The whole move on the Boeing’s part was mired in hypocrisy. After all, it is one strike to accuse a smaller competitor of receiving unfair subsidies when in reality, the market is dominated by a duopoly (Boeing and Airbus, whom Boeing has also had a history of engaging in spats with).
It is another thing when Boeing tried to align itself with an Administration that has a penchant for throwing allies under the bus very whimsically, then indulging them to come promote jobs on your campus before letting hundreds of jobs go a few months later.
Let’s also remember how some of Boeing’s business practices, such as outsourcing (787 anyone?) came at the expense of many of its customers with years of delivery delays. Boeing ain’t no Boy Scout.
It is also myopic for Boeing to view the Bombardier deal with as much concern given how small BBD is compared to Boeing. And, not to mention, how close the entire C Series program was on the brink of death: hardly a “threat” to a manufacturer that has 38% of the global market share (compared to 6% for Bombardier). In fact, per the 2016 Commercial Aviation leet and MRO Forecast, Bombardier’s market share is projected to drop within the next ten years by 1% while Boeing’s is expected to grow by 2%. Meanwhile, Airbus’ is expected to rise from 28% to 36%.
If I were Boeing, I would be way more concerned with a different competitor, one that is far more dominant than Bombardier, for potential losses.
And now studies from oddcoll.com reveals that Boeing has even more reasons to be fearful, since Airbus is taking a 50.01% stake in the C Series limited partnership for no cash or debt considerations. Literally overnight, the biggest rival to Boeing will be able to adopt a 100-150 seat plane in its armada.
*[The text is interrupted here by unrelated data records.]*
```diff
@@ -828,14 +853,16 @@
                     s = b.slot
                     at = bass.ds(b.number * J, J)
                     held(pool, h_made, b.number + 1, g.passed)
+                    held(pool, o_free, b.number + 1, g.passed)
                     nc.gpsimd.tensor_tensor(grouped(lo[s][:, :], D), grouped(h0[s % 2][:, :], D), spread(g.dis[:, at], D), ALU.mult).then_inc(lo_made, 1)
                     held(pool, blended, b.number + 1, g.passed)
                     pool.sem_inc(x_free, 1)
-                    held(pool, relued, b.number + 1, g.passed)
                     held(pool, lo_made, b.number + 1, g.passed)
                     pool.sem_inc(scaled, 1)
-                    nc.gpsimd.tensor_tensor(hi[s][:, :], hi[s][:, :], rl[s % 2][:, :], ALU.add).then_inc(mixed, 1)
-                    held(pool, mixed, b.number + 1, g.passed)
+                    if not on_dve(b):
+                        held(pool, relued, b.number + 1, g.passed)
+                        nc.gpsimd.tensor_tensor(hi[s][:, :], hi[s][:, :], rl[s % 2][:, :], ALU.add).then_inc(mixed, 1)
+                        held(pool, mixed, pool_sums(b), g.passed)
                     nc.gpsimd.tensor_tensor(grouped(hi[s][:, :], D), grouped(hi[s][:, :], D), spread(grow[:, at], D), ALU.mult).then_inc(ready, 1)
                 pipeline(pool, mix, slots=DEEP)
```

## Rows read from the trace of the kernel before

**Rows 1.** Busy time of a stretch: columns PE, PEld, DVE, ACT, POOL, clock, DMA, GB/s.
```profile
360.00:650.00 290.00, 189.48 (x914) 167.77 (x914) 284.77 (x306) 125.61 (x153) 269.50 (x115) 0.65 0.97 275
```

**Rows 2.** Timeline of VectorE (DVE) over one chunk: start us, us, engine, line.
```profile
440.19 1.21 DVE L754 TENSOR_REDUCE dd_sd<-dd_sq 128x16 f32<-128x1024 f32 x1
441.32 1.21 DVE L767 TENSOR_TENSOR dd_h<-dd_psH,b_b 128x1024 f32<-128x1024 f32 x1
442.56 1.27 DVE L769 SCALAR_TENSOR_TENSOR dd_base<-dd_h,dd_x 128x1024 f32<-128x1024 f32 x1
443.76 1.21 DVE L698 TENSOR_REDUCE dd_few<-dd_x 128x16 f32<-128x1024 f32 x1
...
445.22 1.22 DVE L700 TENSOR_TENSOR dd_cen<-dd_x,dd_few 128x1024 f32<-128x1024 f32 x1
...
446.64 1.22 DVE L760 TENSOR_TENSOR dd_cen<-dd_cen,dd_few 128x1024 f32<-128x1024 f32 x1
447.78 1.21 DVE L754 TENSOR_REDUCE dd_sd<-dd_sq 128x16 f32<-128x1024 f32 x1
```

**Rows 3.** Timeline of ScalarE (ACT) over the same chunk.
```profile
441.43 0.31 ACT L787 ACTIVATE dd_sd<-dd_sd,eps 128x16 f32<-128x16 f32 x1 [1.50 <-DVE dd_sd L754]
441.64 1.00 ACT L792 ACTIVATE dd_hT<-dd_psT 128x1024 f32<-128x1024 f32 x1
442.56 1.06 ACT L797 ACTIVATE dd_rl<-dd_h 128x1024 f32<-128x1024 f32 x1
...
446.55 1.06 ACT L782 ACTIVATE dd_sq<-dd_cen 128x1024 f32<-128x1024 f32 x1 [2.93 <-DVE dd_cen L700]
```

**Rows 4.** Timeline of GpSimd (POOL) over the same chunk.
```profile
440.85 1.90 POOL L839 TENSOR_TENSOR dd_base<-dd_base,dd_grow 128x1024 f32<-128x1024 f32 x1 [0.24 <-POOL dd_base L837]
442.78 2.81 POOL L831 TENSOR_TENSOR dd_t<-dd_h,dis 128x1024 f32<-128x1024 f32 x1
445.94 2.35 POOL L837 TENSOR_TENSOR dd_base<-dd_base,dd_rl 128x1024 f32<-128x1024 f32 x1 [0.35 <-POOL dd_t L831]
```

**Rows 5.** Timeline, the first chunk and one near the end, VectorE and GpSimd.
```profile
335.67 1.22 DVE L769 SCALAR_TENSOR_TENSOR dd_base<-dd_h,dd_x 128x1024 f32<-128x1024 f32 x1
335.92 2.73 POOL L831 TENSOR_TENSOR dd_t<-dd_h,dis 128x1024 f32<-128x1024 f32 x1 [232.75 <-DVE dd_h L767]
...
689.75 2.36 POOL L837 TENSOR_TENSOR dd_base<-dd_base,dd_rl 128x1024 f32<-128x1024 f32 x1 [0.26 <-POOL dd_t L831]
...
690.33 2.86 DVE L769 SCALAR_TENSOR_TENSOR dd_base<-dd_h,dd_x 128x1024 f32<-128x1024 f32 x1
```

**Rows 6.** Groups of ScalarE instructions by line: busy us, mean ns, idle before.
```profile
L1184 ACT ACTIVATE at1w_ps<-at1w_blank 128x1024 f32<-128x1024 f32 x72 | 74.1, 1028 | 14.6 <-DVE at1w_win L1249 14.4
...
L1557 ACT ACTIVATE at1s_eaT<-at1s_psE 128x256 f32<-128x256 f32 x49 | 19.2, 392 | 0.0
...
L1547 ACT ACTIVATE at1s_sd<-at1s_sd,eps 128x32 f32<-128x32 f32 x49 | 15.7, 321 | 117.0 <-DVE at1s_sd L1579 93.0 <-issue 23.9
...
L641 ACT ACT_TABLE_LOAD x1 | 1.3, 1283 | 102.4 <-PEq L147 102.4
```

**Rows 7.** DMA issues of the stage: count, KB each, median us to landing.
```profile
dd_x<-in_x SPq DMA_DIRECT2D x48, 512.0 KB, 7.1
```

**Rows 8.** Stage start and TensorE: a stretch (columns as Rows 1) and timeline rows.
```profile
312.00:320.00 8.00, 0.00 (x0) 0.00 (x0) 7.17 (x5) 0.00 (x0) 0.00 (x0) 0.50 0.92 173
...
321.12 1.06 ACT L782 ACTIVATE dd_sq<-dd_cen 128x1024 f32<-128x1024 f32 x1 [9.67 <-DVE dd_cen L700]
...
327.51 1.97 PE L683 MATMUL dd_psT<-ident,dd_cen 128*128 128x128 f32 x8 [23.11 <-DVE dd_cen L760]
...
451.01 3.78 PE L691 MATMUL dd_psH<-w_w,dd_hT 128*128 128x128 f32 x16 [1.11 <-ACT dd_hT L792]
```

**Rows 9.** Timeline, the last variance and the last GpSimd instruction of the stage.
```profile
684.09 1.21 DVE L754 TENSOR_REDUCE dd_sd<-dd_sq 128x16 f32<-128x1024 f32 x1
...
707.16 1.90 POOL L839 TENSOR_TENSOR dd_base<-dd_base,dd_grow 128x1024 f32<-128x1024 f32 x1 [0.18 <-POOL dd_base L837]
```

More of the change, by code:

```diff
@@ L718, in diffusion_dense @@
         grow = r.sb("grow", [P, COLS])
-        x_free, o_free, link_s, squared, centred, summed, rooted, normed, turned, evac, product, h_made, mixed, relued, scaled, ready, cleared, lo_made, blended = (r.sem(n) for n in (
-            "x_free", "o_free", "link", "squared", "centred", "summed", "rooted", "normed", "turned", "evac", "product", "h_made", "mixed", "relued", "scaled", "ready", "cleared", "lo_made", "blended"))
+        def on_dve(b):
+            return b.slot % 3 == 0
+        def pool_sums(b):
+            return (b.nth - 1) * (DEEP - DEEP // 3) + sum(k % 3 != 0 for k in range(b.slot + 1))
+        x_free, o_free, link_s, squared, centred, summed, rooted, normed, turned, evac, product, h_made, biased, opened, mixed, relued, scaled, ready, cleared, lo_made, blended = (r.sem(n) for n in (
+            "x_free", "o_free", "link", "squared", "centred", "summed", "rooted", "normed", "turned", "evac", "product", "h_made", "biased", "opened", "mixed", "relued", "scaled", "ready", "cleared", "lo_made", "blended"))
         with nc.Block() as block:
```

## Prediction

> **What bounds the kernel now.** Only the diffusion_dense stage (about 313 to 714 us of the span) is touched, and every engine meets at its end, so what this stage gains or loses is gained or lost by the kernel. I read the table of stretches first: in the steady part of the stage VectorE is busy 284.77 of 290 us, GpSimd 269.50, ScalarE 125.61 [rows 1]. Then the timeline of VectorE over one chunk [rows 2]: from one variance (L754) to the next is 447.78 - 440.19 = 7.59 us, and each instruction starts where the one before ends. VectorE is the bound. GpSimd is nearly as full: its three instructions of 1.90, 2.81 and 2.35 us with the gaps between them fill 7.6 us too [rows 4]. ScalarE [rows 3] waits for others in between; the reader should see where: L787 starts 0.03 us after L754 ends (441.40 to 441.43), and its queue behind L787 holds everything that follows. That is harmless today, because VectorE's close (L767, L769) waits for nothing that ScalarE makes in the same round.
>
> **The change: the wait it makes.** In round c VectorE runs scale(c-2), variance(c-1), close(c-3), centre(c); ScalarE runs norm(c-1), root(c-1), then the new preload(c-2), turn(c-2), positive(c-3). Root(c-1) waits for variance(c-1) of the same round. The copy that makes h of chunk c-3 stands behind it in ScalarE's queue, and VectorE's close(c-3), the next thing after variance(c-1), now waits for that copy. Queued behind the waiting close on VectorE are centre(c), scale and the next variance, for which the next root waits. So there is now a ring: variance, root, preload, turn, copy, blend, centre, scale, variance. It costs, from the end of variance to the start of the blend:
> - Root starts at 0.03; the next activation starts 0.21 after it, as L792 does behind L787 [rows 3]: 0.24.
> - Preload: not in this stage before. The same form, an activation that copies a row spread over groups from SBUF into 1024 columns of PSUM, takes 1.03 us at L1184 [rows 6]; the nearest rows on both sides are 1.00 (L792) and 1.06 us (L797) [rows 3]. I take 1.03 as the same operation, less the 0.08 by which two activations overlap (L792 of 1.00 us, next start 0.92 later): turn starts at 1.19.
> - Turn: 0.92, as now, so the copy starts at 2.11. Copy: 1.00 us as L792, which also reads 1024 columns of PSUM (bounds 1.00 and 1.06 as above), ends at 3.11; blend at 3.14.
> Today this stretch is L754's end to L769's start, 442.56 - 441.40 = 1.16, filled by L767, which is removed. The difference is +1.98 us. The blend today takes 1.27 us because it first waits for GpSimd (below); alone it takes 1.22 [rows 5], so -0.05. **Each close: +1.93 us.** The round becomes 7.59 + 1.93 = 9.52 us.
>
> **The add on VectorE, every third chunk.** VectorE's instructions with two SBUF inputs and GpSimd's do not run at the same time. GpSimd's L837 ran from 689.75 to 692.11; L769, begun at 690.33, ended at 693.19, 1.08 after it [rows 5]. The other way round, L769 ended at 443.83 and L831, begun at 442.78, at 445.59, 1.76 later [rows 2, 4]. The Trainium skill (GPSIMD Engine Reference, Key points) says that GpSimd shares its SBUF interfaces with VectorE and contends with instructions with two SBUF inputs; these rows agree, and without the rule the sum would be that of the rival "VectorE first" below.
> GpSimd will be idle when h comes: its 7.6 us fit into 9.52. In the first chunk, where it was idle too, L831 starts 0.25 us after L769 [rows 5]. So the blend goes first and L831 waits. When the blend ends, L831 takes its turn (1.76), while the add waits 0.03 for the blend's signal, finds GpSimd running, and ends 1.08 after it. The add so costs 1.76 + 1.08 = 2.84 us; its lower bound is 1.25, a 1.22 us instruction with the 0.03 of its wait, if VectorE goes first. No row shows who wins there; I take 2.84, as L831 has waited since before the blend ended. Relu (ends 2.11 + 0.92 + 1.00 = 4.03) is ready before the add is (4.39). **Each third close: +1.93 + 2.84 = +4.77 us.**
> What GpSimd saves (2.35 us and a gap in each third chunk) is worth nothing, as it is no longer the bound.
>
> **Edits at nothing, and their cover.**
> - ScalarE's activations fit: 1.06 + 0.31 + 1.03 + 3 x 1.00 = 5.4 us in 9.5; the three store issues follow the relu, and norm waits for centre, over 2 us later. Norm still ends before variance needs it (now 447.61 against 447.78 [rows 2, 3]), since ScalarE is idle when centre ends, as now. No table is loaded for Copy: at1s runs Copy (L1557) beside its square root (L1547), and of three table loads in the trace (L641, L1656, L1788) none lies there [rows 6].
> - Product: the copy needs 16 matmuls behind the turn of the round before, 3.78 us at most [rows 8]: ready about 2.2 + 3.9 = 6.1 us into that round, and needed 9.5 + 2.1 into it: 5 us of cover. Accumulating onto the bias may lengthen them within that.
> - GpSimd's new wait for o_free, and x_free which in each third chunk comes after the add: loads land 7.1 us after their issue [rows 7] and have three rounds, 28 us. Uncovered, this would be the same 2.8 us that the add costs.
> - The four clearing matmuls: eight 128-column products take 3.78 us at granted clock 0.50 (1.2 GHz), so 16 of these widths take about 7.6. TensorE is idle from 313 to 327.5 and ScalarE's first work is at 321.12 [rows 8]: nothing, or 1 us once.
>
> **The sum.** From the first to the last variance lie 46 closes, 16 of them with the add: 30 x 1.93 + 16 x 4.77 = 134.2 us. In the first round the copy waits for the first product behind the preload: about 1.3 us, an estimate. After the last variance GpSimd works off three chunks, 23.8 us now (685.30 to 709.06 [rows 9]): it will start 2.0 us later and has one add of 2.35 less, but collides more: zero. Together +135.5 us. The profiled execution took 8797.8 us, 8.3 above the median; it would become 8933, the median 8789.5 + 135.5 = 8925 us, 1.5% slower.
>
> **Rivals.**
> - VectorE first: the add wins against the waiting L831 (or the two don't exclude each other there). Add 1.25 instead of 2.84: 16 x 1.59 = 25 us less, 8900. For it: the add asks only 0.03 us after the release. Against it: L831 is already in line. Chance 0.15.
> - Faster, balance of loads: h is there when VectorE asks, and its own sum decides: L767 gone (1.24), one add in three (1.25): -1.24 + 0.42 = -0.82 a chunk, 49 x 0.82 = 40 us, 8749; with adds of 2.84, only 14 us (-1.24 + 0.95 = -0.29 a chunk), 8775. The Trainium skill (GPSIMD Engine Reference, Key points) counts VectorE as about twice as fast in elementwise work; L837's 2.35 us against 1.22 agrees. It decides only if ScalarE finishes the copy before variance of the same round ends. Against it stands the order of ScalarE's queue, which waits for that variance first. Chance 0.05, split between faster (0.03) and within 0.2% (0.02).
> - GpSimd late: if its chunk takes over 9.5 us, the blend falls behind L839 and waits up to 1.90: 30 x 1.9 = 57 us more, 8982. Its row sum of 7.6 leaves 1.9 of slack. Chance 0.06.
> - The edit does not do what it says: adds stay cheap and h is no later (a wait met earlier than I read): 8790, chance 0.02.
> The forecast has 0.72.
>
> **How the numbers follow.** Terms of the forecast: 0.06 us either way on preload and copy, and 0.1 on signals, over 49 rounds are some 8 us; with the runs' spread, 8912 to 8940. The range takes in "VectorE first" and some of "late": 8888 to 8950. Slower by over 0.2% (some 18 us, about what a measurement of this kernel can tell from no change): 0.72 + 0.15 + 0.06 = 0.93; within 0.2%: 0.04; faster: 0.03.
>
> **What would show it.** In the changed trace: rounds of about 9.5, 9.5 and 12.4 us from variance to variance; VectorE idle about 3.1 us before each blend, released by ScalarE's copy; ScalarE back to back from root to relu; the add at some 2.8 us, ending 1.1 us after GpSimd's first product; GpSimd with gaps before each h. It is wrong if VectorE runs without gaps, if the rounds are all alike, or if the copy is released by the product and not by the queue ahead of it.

The best part? While Boeing used Donald Trump as a pawn to spew rubbish about protecting American jobs, which was not the case, the real heroes who are saving both American and British jobs happen to be two non-American companies: Airbus and Bombardier. All of the Bombardier C Series assembly lines in Quebec will remain, and then additional factory space for the imported parts will be sent to an existing Airbus facility in Mobile, AL.
Subsequently, this presumably means no more tariff threats for Delta. They can continue to receive the C Series as they initially anticipated without the slap in the face. Plus, if there were any person who deserved to cry victim in this whole saga, it was Delta, who shrewdly kept quiet and merely expressed disdain for the Administrations’ decree, rather than burn a bridge with Boeing. After all, Delta is a very strong Boeing customer, utilizing its 737s, 757s, 767s and 777 aircraft.
Just another data point that when bad policies are blindly mixed with airline and aviation politics, the potion is toxic. Thank goodness the leadership at Airbus and Bombardier, thankfully backed by the wisdom of their more progressive political climates, were able to show much better resilience and foresight in this story.
Healthy competition fosters innovation. Squashing it produces nothing of value.
The only loser in this silly spat was a bruised ego in Chicago.